Eastern Nayarit and northern Jalisco
Smallest of the Western subspecies with a distinct, high-pitched vocalization.

- Aphelocoma wollweberi wollweberi

Durango and Zacatecas
Intermediate in size.

- Aphelocoma wollweberi arizonae

Sonora and Chihuahua north to Arizona and New Mexico, United States
Largest and palest of all the subspecies.

Eastern group

Sierra Madre Oriental in Nuevo León and western Tamaulipas north to Texas (Chisos Mountains). Juveniles have an all-black exterior to the bill after fledging, but roof of inner upper mandible can remain partially white for up to two years. Reports of less social behavior compared to other groups are over-stated and credible accounts of cooperative breeding (Ligon and Husar 1974) and large flock sizes (Bhagabati and Horvath 2006) exist. Plain, speckled, and even white eggs have been observed in a single study area (McCormack and Berg 2010).

- Aphelocoma wollweberi couchii

Smaller than preceding.
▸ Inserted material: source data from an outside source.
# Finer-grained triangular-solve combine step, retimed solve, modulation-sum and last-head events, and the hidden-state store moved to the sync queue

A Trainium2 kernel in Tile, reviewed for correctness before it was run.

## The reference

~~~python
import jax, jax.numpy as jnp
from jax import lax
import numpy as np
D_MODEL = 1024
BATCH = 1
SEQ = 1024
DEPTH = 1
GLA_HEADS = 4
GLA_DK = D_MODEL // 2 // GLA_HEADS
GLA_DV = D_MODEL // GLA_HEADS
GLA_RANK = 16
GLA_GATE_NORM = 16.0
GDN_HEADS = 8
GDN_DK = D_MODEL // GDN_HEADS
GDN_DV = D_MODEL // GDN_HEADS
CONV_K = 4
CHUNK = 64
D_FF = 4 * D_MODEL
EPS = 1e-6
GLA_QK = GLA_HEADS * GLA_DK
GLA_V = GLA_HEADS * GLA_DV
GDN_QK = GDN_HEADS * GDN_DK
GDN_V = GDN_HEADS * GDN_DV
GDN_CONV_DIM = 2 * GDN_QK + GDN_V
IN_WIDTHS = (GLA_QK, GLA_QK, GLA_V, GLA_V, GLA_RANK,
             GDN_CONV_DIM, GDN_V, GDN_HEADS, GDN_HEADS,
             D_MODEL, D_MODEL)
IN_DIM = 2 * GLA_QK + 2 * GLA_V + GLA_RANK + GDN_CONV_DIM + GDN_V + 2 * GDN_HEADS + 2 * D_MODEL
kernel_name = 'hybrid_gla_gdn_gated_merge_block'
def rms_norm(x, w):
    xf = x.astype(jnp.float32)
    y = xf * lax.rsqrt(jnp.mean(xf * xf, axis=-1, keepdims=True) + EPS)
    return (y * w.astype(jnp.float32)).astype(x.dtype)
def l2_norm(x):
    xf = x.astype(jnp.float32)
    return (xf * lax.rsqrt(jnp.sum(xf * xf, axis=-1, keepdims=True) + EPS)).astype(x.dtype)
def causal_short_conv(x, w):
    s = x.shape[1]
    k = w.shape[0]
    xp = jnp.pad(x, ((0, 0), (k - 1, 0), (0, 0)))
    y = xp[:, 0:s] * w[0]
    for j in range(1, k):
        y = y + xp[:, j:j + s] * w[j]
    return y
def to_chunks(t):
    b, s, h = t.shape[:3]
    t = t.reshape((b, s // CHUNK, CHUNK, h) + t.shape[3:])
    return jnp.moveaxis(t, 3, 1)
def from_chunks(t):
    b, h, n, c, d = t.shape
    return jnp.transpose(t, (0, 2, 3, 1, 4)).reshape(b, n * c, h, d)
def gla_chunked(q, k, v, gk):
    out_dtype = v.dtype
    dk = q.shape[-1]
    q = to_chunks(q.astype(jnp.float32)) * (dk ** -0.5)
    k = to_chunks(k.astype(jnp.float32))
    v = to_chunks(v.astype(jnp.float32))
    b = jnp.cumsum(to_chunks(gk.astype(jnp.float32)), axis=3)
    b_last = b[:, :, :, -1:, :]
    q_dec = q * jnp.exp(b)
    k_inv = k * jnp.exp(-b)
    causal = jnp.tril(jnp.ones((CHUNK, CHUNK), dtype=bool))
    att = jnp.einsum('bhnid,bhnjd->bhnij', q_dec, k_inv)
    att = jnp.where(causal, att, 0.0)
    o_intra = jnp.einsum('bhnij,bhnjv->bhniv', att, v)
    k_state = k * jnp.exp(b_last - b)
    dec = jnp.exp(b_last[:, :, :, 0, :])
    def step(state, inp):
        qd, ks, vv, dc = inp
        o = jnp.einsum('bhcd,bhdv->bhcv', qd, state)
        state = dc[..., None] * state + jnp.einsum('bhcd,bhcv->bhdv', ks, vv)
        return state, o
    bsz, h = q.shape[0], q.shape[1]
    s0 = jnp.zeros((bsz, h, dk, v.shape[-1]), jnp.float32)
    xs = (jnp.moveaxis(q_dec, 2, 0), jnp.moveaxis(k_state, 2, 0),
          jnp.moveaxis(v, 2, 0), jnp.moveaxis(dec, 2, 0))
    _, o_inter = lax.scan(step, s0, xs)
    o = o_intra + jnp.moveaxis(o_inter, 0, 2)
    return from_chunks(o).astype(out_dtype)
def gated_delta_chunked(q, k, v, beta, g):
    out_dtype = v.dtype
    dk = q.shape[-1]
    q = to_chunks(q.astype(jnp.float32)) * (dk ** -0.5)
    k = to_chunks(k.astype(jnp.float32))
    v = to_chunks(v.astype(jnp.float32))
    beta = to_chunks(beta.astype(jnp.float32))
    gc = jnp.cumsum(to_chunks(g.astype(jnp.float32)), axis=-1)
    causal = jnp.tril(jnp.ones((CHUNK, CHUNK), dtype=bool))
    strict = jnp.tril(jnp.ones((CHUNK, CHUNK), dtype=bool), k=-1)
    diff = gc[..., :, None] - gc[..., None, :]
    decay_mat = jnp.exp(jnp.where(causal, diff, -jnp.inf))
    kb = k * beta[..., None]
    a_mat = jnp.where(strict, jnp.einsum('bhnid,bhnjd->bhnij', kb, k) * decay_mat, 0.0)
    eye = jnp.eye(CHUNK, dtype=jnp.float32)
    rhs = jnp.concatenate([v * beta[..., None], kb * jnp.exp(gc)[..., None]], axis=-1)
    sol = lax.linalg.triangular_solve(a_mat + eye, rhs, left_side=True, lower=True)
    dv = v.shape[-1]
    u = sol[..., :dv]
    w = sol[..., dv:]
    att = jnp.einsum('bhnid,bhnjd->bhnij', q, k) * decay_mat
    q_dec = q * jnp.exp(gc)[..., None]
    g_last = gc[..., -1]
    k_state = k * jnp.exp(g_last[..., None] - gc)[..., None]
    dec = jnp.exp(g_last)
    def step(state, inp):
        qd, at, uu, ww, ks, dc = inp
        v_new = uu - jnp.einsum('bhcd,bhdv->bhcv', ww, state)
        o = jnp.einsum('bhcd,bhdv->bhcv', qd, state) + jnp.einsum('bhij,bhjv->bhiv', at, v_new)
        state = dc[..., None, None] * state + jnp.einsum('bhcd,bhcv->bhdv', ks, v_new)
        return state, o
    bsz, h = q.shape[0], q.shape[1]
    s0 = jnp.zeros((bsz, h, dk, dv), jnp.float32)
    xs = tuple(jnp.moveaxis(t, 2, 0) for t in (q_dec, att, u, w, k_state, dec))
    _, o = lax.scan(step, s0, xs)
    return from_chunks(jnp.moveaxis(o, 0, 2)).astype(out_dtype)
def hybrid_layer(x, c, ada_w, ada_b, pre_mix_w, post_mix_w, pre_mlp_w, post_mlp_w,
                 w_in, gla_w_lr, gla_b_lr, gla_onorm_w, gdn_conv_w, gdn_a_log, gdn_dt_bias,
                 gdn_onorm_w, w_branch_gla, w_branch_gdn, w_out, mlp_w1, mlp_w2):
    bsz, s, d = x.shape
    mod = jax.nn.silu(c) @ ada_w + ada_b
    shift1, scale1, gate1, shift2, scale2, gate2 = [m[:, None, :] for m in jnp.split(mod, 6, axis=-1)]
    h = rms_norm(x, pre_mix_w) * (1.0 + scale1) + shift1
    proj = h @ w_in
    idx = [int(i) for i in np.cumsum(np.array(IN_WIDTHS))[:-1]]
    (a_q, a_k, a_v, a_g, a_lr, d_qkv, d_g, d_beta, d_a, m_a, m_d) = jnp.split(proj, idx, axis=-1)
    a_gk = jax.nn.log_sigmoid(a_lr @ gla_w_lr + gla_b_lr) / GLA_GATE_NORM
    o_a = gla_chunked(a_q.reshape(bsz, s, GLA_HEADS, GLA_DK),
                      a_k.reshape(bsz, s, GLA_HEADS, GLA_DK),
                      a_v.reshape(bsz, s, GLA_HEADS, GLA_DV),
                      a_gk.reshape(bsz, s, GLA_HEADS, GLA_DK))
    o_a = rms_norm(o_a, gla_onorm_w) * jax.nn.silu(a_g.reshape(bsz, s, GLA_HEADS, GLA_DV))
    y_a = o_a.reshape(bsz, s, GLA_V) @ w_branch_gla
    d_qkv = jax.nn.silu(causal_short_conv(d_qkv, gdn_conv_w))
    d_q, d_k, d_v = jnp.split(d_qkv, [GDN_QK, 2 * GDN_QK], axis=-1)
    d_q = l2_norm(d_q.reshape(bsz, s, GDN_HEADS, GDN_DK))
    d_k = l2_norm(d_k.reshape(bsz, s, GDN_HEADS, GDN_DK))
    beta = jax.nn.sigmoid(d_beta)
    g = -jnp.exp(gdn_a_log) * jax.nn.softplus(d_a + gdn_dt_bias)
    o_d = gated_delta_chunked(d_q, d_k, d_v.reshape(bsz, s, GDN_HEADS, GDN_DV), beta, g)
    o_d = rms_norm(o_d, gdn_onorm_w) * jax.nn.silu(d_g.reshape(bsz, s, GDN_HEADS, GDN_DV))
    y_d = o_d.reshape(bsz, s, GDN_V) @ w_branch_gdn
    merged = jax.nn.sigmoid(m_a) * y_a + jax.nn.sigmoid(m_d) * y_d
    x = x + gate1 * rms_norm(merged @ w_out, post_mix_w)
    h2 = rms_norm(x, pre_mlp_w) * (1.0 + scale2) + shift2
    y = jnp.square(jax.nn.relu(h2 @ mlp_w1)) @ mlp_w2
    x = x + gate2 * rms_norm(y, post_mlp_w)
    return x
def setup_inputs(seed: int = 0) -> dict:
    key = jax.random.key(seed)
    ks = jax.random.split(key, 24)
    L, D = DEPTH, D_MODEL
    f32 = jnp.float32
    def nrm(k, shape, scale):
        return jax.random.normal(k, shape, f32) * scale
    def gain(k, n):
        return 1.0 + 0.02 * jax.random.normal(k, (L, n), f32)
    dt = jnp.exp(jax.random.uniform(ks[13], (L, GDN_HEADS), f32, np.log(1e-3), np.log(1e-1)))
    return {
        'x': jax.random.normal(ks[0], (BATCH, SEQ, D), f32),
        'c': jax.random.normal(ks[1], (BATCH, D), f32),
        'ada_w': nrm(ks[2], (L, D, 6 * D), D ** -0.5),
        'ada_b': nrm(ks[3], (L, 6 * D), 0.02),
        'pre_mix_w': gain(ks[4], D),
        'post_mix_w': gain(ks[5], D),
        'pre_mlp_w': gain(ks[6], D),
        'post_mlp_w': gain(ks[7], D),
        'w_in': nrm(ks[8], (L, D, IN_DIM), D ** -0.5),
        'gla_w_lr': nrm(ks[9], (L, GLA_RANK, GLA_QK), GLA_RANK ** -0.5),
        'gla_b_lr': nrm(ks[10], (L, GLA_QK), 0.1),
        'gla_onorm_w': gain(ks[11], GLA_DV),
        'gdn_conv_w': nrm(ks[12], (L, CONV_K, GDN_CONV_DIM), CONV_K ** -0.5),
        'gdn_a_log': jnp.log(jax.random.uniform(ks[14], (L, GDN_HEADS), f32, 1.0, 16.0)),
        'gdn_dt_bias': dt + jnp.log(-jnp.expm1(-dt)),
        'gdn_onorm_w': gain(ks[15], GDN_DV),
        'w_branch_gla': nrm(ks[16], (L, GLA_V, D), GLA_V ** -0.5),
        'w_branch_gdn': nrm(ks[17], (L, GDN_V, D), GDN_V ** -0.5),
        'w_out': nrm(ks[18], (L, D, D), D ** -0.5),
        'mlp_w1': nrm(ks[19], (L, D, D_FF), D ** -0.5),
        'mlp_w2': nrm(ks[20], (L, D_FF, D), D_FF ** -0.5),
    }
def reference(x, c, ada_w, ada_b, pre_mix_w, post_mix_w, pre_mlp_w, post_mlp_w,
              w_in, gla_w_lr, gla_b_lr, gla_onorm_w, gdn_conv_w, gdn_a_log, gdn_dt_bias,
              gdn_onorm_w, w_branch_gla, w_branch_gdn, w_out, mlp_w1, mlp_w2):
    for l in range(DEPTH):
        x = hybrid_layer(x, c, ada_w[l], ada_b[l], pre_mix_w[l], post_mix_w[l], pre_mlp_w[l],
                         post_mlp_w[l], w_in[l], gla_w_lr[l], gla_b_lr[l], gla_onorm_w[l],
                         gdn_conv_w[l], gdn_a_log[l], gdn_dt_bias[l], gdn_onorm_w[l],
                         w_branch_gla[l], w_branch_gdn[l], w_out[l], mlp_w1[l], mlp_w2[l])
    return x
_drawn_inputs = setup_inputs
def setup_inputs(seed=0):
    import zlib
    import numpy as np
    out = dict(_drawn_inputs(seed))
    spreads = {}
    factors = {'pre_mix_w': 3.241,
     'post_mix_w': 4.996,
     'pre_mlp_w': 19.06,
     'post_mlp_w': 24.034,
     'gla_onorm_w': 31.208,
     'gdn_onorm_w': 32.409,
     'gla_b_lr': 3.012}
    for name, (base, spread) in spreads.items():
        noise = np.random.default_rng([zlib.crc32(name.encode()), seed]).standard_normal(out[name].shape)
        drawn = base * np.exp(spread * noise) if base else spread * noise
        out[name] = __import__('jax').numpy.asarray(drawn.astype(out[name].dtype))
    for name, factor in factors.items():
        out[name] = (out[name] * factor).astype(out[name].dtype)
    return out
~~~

Population of the latter subspecies distinguishable by more contrasting markings and ecological preferences (lowland birds). Egg color may range from plain blue to Nile blue with pale brownish speckling, most heavy on blunt half. Gives rattle call similar to Cyanocitta and other Aphelocoma jays.

Central Plateau group

Central Plateau in Queretaro, Guanajuato, San Luis Potosi, and eastern Jalisco. Similar to Eastern group but larger in most features. Distinguishable in morphology and plumage in ~80% of specimens. There is an area of apparent hybridization in San Luis Potosi that deserves study.
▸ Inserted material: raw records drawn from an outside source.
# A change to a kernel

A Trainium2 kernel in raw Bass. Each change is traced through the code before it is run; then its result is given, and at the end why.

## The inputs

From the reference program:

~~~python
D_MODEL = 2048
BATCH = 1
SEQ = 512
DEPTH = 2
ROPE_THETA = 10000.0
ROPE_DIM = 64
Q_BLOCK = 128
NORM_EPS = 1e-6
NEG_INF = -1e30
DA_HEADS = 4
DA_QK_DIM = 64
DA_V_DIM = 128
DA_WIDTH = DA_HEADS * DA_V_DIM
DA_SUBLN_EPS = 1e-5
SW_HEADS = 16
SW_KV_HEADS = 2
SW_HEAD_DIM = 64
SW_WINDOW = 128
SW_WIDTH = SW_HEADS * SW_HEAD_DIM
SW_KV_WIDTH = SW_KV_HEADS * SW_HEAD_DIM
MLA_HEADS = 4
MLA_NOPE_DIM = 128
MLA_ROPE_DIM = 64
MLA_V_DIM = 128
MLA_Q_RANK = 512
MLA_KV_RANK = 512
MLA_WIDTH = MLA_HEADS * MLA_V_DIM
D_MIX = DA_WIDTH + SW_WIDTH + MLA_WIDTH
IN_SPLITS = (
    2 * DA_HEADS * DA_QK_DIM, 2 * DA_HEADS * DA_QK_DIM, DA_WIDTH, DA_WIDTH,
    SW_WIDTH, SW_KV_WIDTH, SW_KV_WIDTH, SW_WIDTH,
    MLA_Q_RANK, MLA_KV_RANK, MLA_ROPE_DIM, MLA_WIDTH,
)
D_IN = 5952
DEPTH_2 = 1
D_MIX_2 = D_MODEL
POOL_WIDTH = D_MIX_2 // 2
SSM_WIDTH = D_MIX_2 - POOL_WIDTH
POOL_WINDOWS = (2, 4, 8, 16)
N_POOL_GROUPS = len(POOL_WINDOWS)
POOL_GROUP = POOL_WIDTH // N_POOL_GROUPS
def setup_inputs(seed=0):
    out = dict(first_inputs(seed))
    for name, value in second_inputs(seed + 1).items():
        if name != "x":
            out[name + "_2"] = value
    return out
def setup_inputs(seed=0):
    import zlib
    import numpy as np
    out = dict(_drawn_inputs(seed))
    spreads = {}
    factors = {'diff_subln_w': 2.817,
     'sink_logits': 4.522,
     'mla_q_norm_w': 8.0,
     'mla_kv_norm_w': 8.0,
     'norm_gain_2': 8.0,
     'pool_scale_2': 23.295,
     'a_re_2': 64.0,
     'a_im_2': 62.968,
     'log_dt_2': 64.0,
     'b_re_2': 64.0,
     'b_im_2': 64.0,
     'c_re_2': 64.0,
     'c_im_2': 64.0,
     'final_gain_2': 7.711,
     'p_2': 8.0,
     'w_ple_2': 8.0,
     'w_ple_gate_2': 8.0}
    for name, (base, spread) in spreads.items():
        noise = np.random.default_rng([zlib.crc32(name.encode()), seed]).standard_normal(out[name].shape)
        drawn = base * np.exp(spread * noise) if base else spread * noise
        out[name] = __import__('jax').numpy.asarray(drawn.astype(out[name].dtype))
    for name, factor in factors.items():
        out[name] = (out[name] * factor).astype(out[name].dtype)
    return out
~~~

- Aphelocoma wollweberi potosina

==Description==
The Mexican jay is a medium-large (~120 g) passerine similar in size to most other jays, with a blue head, blue-gray mantle, blue wings and tail, and pale gray breast and underparts. The sexes are morphologically similar, and juveniles differ only in having less blue coloration and, in some populations, a pink/pale (instead of black) bill that progressively becomes more black with age (Brown and Horvath 1989). Some field guides misreport this color as yellow because the pale bill becomes yellow in museum study skins. The iris is brown and legs are black. It is most readily distinguished from the similar Woodhouse's scrub-jay by the plain (unstreaked) throat and breast, and the mantle contrasting less with the head and wings. Its range somewhat overlaps with the Woodhouse's scrub-jay, but, where they co-occur, the two species seem to show ecological and morphological character displacement (Curry et al. 2002).
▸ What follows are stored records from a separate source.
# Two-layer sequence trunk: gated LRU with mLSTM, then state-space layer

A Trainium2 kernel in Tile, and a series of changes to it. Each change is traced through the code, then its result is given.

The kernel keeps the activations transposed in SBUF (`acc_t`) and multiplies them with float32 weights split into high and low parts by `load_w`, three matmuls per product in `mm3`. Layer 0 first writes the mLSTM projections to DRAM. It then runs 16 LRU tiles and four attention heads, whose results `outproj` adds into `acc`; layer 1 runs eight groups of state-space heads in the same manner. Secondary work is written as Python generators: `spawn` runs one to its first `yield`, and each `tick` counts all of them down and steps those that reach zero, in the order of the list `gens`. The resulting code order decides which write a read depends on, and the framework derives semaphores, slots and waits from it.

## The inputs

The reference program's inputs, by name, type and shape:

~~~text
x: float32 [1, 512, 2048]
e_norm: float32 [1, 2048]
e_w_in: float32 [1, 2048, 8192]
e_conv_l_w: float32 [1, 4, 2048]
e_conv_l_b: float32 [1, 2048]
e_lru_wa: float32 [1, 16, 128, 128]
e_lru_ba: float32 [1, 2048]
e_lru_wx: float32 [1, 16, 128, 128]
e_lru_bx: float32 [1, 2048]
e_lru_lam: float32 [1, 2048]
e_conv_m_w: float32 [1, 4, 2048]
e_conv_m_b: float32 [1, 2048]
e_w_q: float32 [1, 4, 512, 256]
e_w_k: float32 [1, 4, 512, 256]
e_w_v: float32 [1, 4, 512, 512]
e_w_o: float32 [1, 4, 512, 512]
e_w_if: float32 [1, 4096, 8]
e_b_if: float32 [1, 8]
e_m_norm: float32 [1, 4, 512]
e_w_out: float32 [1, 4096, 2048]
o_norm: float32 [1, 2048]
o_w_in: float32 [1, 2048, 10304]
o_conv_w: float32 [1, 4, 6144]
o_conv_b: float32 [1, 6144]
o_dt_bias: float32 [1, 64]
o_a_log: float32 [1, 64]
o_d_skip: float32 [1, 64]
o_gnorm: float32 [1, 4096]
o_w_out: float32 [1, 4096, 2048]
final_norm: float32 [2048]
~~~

==Distribution and habitat==
It is native to the Sierra Madre Oriental, Sierra Madre Occidental, and Central Plateau of Mexico as well as eastern Arizona, western New Mexico and western Texas in the United States. Its preferred habitat is montane pine-oak forest.

==Ecology==
In the winter, the Mexican jay's diet consists mainly of acorns and pine nuts, which are stored in the autumn. However, they are omnivorous in all seasons and their diet includes a wide variety of plant and animal matter, including invertebrates, small amphibians and reptiles, and birds' eggs and nestlings (McCormack and Brown 2008).

It has a cooperative breeding system similar to that of the related Florida scrub-jay, with several birds helping at a nest; these "helpers" are usually immature offspring of the dominant pair from the previous 1–2 years, but also include apparently unrelated flock members.